このページは、セルヴィスさんのページを参考にしました。


勤務表のブランク数と解の個数の関係

実は、今まで誰も調べたことはないと思います。 調べるソフトがありませんでしたから。スケジューリングナースは、制約を守る解をすべて列挙することが出来ますのでこの性質について調べることができます。

方法としては、以下の通りです。


1)まず、任意の解を得ます。データは、上で出た解のうちの一つを使いました。

2)解を初期設定に回し、任意の1列を削除し、解をすべて列挙させます。解の個数を数えます。
3)2)の削除列を増やし、同様に解の個数を数えます。これを繰り返して、ブランクの個数と解の個数の関係をグラフ化します。

下は、3日分の列をブランク(青部)にしたときの様子です。ブランク外の部分は、初期設定になるのでスケジュールはしません。ブランク部だけがスケジュール対象となります。そのとき周囲の制約も満足する解はいくつあるか?という問題です。


これに対して、3つの解がだけが見つかりました。
解1


解2


解3



同様にしてグラフ化していくと次のようになりました。
 

驚くべき結果ではありますが、ある意味当然と言えば当然の結果となりました。

2日内では、その解は、一個しか見つかりませんでした。つまり、元の解しか解はなく、これに対する別解はありませんでした。
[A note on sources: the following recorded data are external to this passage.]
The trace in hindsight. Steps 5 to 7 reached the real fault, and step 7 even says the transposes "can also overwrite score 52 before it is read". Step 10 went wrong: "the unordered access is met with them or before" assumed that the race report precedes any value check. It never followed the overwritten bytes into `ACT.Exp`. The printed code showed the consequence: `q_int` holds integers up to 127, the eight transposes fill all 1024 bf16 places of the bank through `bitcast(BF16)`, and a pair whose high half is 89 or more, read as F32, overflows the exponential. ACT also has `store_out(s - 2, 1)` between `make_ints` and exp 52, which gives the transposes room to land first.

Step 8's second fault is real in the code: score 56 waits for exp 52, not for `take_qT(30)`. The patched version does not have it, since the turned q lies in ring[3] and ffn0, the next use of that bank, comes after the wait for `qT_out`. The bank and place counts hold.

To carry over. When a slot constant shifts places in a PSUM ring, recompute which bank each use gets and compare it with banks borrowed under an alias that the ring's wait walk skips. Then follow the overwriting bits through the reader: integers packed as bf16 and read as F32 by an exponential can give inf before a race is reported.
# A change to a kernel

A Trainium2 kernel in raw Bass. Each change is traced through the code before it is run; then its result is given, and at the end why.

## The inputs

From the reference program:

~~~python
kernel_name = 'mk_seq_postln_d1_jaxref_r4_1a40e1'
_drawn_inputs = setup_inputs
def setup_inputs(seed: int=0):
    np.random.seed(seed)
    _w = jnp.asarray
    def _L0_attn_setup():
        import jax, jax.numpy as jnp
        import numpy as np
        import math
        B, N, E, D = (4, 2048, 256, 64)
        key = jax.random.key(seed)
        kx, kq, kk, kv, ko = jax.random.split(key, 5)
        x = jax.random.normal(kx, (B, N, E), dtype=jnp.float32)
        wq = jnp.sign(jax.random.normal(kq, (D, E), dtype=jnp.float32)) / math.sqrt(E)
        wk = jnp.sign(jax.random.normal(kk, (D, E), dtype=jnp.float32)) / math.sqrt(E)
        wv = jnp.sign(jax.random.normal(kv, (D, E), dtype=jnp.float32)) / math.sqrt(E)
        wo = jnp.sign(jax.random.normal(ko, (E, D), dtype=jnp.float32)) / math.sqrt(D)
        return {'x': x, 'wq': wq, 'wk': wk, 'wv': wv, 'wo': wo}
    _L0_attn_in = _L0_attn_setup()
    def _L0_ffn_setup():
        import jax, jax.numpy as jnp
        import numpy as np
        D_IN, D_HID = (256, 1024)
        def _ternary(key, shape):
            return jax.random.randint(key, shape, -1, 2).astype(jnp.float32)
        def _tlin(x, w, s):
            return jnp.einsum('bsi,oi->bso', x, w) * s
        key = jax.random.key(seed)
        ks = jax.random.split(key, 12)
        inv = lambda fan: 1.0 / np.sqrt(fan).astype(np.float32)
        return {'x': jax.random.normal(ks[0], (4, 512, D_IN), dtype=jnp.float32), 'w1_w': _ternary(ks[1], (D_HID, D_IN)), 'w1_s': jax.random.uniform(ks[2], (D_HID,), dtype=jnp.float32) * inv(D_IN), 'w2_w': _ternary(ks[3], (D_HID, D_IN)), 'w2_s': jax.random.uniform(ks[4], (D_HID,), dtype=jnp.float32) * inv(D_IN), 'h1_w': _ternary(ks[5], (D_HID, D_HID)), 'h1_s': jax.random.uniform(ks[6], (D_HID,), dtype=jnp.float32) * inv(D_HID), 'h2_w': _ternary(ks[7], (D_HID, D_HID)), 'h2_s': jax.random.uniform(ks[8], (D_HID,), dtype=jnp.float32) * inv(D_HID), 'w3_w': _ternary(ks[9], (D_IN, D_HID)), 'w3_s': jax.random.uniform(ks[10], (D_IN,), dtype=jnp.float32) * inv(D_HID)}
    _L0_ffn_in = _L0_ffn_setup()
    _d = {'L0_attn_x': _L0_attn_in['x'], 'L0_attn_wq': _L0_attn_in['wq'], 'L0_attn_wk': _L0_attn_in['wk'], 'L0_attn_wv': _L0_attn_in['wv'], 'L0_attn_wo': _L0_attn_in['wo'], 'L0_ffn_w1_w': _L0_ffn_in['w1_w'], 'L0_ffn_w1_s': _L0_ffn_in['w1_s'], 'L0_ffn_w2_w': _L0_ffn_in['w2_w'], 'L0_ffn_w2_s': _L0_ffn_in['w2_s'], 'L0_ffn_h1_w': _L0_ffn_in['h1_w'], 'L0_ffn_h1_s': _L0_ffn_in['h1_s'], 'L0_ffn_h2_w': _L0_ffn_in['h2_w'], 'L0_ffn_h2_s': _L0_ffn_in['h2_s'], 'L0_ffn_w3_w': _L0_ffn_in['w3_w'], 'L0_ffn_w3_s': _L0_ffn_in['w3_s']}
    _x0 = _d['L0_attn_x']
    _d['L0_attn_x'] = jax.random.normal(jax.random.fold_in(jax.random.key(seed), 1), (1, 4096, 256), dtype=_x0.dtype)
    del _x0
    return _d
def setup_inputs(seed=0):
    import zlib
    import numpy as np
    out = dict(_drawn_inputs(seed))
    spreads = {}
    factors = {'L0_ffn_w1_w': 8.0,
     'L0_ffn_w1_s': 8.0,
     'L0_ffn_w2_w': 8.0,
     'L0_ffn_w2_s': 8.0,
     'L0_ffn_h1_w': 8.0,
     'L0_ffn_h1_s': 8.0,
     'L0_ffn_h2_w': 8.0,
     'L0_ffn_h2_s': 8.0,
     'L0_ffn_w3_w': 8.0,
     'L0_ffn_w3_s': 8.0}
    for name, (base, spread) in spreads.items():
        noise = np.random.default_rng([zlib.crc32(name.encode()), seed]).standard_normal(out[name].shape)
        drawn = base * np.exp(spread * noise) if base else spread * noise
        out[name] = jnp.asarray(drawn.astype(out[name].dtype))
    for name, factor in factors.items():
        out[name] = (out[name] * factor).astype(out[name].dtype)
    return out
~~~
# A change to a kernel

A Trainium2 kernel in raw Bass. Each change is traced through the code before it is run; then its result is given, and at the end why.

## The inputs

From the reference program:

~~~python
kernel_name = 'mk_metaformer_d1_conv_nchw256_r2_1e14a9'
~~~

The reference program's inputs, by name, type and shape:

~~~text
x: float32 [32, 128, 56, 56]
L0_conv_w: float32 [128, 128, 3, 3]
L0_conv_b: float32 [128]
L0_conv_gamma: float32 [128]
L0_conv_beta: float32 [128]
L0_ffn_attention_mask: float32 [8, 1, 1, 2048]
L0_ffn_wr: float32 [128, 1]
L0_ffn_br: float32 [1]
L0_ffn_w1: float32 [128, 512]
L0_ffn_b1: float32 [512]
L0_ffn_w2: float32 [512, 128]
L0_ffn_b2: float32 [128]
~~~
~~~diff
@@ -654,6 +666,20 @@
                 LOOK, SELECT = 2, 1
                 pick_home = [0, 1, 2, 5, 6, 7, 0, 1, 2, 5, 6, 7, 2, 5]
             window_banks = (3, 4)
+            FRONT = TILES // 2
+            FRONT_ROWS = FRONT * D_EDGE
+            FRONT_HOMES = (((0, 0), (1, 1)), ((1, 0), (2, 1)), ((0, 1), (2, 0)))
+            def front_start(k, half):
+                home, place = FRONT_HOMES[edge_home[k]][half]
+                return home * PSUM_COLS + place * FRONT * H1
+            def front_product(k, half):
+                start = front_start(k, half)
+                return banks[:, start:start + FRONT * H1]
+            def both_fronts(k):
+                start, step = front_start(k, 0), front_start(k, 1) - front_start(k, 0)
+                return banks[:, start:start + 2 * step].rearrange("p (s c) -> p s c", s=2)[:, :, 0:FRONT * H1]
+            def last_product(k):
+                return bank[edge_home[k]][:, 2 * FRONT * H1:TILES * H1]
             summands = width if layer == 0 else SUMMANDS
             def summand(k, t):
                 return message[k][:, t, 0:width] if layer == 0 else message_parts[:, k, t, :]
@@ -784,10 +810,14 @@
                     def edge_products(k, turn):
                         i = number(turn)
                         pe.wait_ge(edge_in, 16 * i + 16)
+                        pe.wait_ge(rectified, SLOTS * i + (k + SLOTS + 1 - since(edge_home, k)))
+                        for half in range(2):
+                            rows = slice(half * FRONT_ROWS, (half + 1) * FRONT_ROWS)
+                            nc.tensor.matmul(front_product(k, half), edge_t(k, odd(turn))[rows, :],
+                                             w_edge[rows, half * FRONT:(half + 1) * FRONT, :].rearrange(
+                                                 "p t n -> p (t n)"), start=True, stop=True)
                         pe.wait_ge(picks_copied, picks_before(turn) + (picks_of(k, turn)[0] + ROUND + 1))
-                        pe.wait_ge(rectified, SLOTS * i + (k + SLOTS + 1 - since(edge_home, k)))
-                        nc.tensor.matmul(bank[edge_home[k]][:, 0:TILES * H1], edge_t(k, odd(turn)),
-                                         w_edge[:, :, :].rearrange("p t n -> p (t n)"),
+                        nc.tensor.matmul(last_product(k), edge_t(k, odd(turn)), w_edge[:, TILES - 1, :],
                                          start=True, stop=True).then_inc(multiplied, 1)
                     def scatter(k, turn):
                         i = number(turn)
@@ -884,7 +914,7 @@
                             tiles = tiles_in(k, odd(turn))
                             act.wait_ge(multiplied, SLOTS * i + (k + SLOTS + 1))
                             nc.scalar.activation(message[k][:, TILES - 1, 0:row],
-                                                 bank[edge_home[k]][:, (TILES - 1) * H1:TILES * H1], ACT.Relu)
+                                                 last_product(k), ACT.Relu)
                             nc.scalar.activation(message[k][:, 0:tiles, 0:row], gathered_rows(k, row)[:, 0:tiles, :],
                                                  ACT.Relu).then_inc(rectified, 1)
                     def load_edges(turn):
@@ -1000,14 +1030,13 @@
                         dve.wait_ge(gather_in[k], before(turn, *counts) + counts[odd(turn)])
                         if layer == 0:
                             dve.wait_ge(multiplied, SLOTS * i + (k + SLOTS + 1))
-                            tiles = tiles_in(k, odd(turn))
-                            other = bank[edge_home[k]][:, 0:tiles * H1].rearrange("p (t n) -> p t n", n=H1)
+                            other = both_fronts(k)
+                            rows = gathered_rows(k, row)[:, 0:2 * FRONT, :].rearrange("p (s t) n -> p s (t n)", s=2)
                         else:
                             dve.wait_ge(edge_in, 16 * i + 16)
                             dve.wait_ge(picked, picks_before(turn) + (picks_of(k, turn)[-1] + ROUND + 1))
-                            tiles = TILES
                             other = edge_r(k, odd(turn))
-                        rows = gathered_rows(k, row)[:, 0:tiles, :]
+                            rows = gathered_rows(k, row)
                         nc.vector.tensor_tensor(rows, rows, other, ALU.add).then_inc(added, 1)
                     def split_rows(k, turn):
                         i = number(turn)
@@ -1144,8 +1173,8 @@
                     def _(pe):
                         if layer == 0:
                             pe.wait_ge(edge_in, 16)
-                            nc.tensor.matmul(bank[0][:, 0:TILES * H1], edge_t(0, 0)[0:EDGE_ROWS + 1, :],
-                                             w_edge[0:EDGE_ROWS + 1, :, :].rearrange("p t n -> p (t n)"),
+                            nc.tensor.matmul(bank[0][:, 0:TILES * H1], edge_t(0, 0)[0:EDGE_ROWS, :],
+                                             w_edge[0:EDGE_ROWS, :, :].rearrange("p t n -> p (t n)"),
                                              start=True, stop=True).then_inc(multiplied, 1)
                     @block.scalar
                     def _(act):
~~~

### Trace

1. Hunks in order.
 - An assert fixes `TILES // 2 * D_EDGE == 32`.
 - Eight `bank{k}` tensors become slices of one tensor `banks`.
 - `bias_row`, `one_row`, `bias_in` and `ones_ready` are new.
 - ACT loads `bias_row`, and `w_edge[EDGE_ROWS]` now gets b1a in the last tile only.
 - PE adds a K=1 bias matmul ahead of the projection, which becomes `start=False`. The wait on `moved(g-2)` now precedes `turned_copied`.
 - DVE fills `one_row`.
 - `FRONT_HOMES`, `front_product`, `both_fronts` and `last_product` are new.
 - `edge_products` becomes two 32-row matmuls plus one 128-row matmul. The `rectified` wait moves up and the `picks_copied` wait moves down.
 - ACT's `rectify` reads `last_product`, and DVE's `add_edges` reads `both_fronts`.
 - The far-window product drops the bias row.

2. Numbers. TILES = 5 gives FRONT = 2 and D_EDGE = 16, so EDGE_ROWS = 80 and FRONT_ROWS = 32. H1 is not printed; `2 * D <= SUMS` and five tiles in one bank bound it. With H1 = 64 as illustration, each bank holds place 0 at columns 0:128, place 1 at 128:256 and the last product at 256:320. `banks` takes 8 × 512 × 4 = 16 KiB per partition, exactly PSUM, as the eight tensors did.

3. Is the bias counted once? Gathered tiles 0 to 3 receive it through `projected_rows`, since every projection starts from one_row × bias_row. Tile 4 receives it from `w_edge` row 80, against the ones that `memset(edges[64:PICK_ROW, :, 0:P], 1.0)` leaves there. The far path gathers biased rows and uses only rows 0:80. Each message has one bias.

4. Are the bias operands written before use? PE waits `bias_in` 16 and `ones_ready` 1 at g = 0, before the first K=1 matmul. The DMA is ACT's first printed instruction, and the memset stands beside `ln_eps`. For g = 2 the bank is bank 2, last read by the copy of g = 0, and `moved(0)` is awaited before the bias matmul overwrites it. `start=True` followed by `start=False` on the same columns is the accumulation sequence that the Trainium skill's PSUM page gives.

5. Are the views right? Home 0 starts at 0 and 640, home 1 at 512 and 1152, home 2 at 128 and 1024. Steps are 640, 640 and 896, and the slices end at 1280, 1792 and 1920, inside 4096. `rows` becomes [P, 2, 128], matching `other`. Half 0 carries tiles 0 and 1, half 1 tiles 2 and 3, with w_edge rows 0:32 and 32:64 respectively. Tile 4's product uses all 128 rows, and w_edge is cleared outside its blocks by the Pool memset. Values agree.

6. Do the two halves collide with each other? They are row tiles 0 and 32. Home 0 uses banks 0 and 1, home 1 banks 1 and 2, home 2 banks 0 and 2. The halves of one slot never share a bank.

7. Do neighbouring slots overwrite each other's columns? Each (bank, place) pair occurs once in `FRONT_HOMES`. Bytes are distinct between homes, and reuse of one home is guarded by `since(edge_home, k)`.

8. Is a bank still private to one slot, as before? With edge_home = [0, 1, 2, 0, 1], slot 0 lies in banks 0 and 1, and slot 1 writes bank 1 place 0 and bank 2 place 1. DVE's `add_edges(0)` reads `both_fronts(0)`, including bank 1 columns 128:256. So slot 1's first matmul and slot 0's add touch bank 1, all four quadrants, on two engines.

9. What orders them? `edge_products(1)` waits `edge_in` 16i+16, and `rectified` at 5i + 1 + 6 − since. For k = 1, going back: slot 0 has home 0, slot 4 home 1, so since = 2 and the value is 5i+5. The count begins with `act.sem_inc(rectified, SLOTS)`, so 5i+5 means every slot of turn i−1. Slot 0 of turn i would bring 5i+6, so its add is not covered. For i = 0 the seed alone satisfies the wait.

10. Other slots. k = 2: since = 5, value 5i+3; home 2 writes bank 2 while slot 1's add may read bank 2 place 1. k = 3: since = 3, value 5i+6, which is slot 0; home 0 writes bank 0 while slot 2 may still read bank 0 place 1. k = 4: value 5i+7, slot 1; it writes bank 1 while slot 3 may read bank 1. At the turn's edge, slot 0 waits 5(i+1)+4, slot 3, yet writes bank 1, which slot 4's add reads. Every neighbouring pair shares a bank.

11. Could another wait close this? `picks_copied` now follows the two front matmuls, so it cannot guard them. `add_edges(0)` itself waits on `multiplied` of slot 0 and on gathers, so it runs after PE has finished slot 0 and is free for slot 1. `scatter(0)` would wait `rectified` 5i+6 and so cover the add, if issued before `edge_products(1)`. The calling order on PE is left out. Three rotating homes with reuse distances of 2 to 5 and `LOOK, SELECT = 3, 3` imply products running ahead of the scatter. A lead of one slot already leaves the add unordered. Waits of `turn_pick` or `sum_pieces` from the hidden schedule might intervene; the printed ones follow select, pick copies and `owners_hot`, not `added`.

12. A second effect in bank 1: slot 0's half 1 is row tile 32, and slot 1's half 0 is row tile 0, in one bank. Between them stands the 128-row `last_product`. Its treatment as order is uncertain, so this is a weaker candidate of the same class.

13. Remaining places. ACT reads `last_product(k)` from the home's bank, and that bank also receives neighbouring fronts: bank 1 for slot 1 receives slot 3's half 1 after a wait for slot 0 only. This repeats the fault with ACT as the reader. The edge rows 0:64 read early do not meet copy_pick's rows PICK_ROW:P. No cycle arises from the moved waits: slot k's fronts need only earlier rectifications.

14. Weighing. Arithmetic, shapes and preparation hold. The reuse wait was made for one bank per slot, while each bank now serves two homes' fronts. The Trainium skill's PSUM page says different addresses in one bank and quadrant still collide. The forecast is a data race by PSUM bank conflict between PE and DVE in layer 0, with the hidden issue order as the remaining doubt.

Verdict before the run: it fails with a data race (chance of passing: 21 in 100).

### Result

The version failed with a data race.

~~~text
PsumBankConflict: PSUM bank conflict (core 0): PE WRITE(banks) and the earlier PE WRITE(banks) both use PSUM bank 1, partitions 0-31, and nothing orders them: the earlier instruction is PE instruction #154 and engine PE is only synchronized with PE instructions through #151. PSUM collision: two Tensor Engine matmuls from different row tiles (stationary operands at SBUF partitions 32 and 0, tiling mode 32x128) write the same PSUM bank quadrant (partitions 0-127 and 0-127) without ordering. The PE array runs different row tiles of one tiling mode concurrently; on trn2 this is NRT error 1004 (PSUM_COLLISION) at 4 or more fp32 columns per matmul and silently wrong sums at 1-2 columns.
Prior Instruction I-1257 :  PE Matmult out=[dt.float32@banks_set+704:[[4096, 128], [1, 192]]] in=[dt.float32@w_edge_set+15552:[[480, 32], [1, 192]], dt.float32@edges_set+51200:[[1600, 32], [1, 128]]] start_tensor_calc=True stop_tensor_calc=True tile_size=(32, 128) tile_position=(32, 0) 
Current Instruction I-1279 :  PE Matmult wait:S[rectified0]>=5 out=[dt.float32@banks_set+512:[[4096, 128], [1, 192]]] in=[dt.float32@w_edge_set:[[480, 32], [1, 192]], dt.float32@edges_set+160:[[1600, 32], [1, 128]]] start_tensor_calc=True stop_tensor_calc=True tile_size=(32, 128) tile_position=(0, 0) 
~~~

3日でも3個しかありません。しかしそれ以降は、爆発的に解は増えていて、全体では1000兆個以上の解になると予想されます。(そんなにあるなら、見つけるのはそんなに難しくないのでは? と思うかもしれませんが、母集団は、宇宙の全量子数より大きいことに留意してください。)

例えば、勤務表が完成した後で、何らかの勤務表の僅かな変更を余儀なくされることを考えましょう。この場合、少しの手直しでは駄目で、数日以上の変更が及ぶ、とも解釈できます。

いずれにしても、そのままの制約上で人間が考えて行うには、難しい事が予想されます。上の制約は、単純な例で実業務の制約はこれよりかなり多いです。これは、私の想像ですが、人間が行う場合、(意識的・無意識に)制約を緩めて変更を行っているのではないでしょうか?

やはり、スケジュールソフトを使いこなして、変更があった場合にも、できるだけしわ寄せがスタッフの勤務パターンに行かないようにしたいものです。